Under President Obama's administration, RTT-ELC has awarded over $1 billion to provide a strong start for our nation’s youngest children and to put them on the path to a bright future.  RTT-ELC is a key part of the Obama administration's comprehensive early learning agenda in combination with President Obama’s Preschool for All proposal. 

“By investing in high-quality early learning through programs like Race to the Top–Early Learning Challenge, we are able to close achievement gaps, provide life-transforming opportunities for children and strengthen and build a thriving middle class,” said U.S. Secretary of Education Arne Duncan.  “Thanks to the leadership of governors, state officials and education advocates, these states have created plans to develop high-quality early learning systems that improve the quality of learning to provide our youngest citizens with the strong foundation they need for success in school and beyond.  This investment is a down payment to support and implement high-quality early learning programs across the country. There is still a lot more work for us to do.”
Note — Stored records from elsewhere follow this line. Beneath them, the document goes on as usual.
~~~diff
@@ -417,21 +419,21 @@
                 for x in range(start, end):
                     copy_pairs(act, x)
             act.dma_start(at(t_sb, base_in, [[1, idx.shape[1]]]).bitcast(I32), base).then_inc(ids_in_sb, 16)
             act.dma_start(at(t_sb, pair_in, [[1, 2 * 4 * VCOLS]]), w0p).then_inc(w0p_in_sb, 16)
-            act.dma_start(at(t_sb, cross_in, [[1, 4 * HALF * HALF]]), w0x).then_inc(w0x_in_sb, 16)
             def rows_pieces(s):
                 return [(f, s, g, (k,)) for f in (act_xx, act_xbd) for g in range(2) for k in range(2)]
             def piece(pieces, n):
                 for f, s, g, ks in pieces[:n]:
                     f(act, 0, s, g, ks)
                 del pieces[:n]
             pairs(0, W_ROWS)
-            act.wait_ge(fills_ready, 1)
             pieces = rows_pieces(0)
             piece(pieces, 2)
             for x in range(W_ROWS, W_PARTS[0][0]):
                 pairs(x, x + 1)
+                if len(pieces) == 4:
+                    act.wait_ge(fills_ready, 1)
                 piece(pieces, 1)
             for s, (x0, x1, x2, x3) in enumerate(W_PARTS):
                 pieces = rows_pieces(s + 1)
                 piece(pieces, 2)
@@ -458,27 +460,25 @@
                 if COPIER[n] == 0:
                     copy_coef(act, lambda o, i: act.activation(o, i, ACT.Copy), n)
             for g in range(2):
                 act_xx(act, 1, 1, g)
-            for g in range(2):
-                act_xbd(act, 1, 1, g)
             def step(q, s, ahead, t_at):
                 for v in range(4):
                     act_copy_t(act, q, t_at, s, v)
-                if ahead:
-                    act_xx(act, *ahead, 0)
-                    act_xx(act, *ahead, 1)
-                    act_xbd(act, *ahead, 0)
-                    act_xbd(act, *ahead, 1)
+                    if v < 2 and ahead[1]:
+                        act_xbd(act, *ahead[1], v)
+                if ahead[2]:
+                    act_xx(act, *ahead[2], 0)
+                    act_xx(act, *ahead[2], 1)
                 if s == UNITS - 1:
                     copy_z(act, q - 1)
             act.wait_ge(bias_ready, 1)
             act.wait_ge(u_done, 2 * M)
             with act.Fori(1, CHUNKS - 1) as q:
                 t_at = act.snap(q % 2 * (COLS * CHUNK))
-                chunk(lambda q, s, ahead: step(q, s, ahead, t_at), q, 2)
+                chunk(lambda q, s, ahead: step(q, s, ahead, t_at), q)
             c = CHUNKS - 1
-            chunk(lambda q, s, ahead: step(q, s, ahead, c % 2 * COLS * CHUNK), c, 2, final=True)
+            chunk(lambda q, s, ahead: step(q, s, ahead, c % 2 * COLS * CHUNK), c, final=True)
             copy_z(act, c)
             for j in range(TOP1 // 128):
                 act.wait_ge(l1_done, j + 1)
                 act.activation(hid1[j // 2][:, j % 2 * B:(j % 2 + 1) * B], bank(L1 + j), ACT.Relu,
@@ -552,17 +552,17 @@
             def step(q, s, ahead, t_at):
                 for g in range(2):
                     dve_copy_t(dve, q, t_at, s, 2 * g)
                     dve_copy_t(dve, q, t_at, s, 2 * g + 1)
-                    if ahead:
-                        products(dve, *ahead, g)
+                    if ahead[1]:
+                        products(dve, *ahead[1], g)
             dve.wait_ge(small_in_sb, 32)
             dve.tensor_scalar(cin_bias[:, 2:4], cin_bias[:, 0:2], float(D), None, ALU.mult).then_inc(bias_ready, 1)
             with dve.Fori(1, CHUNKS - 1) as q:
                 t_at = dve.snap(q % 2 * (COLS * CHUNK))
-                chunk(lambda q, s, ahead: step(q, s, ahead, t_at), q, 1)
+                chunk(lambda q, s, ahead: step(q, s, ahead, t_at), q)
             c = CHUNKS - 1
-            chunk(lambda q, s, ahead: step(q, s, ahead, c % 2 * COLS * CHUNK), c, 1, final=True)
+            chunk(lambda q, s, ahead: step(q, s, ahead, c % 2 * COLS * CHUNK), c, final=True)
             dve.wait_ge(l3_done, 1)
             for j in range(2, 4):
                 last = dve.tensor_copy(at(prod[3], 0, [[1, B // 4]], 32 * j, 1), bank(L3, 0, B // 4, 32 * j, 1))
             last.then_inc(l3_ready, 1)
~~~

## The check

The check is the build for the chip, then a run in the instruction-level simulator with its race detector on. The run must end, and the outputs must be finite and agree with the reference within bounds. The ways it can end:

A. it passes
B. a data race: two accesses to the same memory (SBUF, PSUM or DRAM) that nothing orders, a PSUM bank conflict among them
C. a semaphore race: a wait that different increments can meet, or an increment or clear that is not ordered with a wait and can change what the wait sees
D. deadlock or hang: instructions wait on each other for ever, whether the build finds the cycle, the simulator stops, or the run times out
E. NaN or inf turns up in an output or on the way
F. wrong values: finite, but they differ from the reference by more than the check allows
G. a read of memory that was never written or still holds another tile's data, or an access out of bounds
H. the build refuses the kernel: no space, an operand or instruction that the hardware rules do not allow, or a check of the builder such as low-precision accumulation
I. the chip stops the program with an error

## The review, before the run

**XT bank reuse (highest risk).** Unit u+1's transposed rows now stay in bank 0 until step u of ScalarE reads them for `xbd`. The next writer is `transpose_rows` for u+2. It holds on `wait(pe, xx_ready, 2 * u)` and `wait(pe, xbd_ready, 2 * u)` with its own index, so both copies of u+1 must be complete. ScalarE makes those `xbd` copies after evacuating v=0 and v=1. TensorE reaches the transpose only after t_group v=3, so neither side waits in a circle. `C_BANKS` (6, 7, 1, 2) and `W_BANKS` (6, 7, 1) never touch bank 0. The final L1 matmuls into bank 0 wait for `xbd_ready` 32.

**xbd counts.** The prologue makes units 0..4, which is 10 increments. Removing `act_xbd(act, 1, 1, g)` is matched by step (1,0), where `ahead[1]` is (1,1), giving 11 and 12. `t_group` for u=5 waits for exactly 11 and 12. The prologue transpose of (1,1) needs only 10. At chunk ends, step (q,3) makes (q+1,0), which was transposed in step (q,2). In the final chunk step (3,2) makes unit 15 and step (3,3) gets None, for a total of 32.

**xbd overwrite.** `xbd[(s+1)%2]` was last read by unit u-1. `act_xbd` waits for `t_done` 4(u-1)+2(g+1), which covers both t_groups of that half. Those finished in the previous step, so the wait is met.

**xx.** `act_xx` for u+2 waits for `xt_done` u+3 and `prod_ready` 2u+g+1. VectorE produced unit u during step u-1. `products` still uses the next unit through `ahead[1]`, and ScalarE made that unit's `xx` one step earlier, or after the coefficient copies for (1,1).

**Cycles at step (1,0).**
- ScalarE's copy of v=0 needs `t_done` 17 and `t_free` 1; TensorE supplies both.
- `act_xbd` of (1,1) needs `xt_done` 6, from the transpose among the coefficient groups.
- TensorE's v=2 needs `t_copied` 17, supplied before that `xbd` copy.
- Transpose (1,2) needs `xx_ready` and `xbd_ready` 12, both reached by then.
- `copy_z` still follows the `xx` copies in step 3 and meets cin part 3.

States can use the funding for various activities including: 
  • Establishing culturally, linguistically, and developmentally appropriate early learning and development standards across all the essential domains of school readiness for children from birth to kindergarten entry.
  • Ensuring that quality program standards are applied to all early learning programs in the state.
  • Building and improving state Tiered Quality Rating and Improvement Systems designed to inform parents about the quality of early learning programs and drive improvements to the quality of those programs.
  • Promoting health and family engagement strategies.
These elements are critical components that states must address in a comprehensive way so that investments in preschool, child care and other early learning and development programs fit together in a way that improves the overall quality of services and enables parents and providers to make informed decisions about the care provided to their children.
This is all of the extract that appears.